15 Ekim 2010 Cuma

Ay çiçeği güneşe aşık olunca...


Şu hayatta acımadan üzerine basıp geçtiğimiz ne çok hikaye var değil mi?.. Ya da gözümüzün önünde yaşanmasına rağmen özünü göremediğimiz, fakat kendimizce ve belki de haksızca yorumladığımız türlü türlü yaşantılar...
Bu da yine Elif Şafak'ın diğer kitaplarından alıntılardan oluşan kitabı "Kağıt Helva"da okuduğum küçük bir hikaye... Paylaşıyorum, belki bir an durup kendimizi sorgulamamıza neden olur diye...
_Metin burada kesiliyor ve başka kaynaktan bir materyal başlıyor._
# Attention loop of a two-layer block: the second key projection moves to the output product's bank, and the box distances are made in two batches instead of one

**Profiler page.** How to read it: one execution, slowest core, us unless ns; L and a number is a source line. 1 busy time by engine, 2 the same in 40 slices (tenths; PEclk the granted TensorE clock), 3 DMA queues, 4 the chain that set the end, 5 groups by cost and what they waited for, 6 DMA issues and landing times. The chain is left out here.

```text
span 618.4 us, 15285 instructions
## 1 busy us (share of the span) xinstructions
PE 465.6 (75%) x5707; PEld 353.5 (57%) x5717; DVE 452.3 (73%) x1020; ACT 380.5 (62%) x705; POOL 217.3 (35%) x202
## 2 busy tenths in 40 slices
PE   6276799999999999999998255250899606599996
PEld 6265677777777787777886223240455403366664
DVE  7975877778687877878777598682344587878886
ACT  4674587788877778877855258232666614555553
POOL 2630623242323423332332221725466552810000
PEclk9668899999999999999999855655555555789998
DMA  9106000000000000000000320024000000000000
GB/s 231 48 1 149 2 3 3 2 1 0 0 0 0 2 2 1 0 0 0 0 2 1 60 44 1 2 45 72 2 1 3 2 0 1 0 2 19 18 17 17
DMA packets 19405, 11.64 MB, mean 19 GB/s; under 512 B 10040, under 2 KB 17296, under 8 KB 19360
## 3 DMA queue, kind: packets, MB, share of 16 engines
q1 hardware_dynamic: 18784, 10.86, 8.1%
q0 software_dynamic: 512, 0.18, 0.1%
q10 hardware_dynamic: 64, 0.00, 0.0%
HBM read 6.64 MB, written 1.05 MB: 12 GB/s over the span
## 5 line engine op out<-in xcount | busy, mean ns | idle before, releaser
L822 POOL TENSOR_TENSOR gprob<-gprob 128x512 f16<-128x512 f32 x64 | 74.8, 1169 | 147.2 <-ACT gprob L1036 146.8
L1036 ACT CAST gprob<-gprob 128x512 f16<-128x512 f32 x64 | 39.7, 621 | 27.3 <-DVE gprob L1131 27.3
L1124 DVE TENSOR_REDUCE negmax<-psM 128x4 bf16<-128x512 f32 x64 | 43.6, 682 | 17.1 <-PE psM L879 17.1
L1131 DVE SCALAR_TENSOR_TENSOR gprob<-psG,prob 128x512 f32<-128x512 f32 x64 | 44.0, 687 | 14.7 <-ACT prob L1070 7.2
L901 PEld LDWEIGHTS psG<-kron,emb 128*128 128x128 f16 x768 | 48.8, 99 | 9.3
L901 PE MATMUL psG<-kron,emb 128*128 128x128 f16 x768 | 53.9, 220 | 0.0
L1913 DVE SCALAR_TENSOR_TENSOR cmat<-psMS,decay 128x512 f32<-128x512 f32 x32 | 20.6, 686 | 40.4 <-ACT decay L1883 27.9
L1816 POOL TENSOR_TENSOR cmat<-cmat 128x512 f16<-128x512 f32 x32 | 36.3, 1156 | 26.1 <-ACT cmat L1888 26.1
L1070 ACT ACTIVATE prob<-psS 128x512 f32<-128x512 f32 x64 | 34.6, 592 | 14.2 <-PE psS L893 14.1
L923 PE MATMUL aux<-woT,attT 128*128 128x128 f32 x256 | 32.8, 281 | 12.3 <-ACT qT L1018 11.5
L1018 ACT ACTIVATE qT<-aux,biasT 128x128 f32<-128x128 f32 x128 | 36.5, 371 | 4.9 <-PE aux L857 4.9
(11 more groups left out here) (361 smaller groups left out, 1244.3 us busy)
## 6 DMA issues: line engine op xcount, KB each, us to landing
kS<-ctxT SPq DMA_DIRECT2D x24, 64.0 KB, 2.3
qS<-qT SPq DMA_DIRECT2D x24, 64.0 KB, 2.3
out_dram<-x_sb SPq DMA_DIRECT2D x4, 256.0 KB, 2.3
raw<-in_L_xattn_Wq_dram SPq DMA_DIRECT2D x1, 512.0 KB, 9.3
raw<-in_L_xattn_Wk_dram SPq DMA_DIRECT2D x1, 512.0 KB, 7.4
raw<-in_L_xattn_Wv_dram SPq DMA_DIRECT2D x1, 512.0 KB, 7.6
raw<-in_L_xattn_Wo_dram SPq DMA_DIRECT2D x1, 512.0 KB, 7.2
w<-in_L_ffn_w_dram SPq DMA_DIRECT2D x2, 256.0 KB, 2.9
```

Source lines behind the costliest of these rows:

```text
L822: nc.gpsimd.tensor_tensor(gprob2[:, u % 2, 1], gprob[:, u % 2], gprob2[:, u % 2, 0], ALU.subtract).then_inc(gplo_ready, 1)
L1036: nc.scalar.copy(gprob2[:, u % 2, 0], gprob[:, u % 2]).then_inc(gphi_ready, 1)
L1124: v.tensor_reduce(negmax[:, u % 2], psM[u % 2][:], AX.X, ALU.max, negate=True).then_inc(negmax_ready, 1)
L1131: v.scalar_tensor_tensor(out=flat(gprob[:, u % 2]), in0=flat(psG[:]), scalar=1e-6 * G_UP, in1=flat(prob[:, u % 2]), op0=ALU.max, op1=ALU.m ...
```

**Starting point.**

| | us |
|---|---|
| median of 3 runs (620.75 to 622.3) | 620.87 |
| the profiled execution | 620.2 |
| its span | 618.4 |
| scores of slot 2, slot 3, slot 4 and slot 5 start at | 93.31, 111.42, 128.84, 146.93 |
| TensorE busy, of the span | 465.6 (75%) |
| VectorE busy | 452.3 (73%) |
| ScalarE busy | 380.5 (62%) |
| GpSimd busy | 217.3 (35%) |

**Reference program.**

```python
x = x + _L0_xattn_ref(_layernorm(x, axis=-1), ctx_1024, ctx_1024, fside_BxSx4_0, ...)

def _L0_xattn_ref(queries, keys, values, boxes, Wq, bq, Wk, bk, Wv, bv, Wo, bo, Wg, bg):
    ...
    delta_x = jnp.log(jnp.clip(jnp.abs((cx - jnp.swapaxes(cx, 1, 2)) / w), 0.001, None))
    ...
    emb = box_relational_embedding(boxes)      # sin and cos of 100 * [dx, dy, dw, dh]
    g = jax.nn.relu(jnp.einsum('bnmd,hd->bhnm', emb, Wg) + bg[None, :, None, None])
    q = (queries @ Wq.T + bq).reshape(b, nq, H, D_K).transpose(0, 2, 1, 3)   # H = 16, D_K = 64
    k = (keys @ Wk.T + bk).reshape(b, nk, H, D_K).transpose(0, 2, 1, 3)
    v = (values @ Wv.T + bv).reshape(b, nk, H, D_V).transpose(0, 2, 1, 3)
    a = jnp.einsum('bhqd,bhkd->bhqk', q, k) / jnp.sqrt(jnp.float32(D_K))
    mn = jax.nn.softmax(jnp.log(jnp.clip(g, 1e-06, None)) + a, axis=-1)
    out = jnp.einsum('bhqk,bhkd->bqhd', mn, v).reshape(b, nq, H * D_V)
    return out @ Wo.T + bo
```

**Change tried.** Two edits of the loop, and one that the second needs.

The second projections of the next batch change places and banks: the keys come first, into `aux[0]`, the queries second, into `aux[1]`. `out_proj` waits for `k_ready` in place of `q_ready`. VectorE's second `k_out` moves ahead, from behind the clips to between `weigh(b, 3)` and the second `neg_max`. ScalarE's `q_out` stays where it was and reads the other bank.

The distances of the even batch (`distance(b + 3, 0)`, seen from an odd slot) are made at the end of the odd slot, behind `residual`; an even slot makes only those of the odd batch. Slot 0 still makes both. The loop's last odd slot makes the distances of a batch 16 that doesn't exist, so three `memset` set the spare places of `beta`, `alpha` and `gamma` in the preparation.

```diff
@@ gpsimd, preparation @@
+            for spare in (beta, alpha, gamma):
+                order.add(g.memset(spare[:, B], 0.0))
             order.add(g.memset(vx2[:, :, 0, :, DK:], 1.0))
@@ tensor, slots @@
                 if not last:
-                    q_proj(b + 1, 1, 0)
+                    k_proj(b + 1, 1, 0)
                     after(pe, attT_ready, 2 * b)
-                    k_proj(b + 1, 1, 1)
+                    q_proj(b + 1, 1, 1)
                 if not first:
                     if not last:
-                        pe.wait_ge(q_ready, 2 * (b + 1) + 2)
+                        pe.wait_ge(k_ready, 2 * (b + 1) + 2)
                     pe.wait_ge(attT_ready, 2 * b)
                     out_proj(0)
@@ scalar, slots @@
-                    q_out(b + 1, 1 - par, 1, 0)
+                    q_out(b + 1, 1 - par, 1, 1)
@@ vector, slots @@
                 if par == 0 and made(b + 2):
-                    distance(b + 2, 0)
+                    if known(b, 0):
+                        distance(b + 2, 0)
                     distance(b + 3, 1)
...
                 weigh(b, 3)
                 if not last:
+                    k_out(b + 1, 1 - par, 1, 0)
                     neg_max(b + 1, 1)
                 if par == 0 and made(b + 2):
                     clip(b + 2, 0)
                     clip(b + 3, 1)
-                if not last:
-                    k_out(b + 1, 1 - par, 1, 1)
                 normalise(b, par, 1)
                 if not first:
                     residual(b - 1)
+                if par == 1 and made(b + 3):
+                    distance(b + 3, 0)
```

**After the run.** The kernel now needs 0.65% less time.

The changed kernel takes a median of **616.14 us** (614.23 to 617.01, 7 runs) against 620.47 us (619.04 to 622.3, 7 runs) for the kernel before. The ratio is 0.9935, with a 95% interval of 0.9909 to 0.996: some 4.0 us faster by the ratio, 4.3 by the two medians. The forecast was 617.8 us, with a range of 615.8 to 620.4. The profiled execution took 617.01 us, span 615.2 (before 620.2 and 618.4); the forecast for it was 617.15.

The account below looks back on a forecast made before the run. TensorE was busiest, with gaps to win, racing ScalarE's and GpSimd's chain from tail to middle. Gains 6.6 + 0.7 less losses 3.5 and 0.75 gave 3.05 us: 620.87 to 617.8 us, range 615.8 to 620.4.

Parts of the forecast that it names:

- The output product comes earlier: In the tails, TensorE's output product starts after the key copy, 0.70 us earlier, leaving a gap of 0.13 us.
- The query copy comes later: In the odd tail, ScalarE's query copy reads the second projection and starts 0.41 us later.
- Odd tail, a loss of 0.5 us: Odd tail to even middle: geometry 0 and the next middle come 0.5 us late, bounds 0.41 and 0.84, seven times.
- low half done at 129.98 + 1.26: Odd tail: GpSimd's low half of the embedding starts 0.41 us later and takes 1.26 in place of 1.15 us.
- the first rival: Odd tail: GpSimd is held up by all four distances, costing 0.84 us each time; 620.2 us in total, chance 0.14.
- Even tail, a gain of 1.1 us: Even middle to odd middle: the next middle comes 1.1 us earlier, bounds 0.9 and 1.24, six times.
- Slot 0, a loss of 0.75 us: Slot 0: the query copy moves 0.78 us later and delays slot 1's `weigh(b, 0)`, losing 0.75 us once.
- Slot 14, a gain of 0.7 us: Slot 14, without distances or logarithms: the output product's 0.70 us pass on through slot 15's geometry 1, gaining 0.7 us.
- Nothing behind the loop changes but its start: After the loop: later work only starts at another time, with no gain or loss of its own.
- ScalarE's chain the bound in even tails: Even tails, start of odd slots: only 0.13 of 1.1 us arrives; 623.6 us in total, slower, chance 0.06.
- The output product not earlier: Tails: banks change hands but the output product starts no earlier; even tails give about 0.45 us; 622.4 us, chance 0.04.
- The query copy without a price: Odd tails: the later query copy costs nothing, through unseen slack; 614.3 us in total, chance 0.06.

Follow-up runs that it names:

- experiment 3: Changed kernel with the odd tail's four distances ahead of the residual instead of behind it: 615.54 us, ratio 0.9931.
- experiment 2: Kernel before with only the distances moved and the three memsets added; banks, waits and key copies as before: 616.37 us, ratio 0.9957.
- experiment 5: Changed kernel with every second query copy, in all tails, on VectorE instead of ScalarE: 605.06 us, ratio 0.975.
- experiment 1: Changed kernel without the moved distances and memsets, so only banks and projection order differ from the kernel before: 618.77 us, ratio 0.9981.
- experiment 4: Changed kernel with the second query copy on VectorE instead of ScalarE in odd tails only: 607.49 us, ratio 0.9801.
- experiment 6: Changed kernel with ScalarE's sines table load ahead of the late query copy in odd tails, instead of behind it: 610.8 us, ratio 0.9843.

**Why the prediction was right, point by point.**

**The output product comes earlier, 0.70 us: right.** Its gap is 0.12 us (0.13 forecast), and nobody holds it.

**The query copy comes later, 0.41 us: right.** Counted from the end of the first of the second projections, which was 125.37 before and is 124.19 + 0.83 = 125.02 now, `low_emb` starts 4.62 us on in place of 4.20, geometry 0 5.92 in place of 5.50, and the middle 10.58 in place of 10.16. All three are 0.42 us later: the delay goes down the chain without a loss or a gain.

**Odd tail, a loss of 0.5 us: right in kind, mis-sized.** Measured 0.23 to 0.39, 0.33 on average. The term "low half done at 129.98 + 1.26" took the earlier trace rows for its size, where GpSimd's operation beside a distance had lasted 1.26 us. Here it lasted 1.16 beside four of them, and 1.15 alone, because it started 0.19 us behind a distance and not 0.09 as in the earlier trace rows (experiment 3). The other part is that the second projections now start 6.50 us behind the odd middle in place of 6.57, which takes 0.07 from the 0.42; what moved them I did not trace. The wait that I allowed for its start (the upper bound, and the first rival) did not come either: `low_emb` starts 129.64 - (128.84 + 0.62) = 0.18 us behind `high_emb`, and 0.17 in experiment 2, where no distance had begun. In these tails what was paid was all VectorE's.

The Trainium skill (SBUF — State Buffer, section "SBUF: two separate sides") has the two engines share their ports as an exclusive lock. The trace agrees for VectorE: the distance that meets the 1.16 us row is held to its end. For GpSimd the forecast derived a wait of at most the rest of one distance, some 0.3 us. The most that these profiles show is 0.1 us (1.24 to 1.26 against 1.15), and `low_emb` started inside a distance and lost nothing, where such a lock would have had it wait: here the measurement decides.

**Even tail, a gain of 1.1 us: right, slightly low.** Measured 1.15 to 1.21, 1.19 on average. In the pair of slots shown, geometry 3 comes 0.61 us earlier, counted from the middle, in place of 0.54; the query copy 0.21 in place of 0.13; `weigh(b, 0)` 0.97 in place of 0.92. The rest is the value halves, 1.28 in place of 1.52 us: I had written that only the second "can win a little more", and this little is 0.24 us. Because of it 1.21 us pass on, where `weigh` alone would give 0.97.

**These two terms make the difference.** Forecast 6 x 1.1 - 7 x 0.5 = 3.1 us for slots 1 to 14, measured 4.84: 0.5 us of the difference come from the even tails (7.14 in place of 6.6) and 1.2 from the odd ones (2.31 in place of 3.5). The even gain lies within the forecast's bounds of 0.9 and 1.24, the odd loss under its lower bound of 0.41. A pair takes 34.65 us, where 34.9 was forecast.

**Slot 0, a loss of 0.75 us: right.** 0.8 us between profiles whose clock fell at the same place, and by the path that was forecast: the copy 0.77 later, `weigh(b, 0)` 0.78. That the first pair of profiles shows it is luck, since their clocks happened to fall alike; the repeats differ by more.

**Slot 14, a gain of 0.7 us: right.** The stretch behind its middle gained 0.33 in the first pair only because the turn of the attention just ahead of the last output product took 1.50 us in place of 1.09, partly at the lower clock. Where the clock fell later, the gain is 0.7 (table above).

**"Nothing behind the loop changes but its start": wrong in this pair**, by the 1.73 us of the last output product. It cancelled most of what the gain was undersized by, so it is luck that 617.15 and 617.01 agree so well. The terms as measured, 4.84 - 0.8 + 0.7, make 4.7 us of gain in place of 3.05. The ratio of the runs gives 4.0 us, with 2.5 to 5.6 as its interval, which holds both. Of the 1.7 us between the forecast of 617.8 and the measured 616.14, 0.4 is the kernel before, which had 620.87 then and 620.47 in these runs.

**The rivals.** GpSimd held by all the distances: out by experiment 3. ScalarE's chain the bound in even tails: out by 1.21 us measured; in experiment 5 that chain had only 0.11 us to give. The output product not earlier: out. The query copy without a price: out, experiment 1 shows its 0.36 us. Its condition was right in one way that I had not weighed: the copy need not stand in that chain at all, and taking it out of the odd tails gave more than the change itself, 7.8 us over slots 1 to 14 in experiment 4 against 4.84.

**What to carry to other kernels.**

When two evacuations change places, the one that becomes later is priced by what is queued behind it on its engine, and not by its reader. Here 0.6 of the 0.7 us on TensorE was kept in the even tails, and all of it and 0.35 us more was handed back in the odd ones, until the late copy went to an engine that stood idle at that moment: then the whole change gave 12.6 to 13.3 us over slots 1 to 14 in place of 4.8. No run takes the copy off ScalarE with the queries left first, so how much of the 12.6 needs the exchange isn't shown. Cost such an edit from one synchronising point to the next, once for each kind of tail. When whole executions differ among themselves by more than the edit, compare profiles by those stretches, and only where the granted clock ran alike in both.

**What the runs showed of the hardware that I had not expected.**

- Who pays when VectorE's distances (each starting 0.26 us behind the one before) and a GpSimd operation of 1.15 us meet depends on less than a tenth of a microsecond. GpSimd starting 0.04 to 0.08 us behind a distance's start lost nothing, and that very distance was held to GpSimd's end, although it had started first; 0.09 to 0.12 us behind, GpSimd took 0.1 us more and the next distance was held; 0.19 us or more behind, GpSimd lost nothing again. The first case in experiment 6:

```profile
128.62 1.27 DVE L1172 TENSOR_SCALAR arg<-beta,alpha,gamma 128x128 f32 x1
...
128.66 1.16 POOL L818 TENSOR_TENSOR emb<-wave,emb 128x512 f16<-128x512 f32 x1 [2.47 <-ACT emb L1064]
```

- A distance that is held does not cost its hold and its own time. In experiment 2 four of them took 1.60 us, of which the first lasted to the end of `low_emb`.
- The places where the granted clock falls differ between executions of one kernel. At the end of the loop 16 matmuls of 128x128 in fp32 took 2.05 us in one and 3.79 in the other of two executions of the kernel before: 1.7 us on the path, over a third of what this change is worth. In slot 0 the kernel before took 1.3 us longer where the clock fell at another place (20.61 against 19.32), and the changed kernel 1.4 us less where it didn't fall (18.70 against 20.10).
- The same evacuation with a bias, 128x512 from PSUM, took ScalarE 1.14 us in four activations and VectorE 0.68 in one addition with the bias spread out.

Ay çiçeği güneşe aşık olunca gülmekten kırılmış bütün bitkiler. "Güneş gökyüzündeki tahtından bir an bile ayrılmaz. Kudretli ve ulaşılmazdır. Sen kim o kim? Vazgeç bu sevdadan" demişler hep bir ağızdan. Ayçiçeği sesini çıkarmamış. Sevdalı gözlerini dikmiş güneşe; bakmış bakmış bakmış.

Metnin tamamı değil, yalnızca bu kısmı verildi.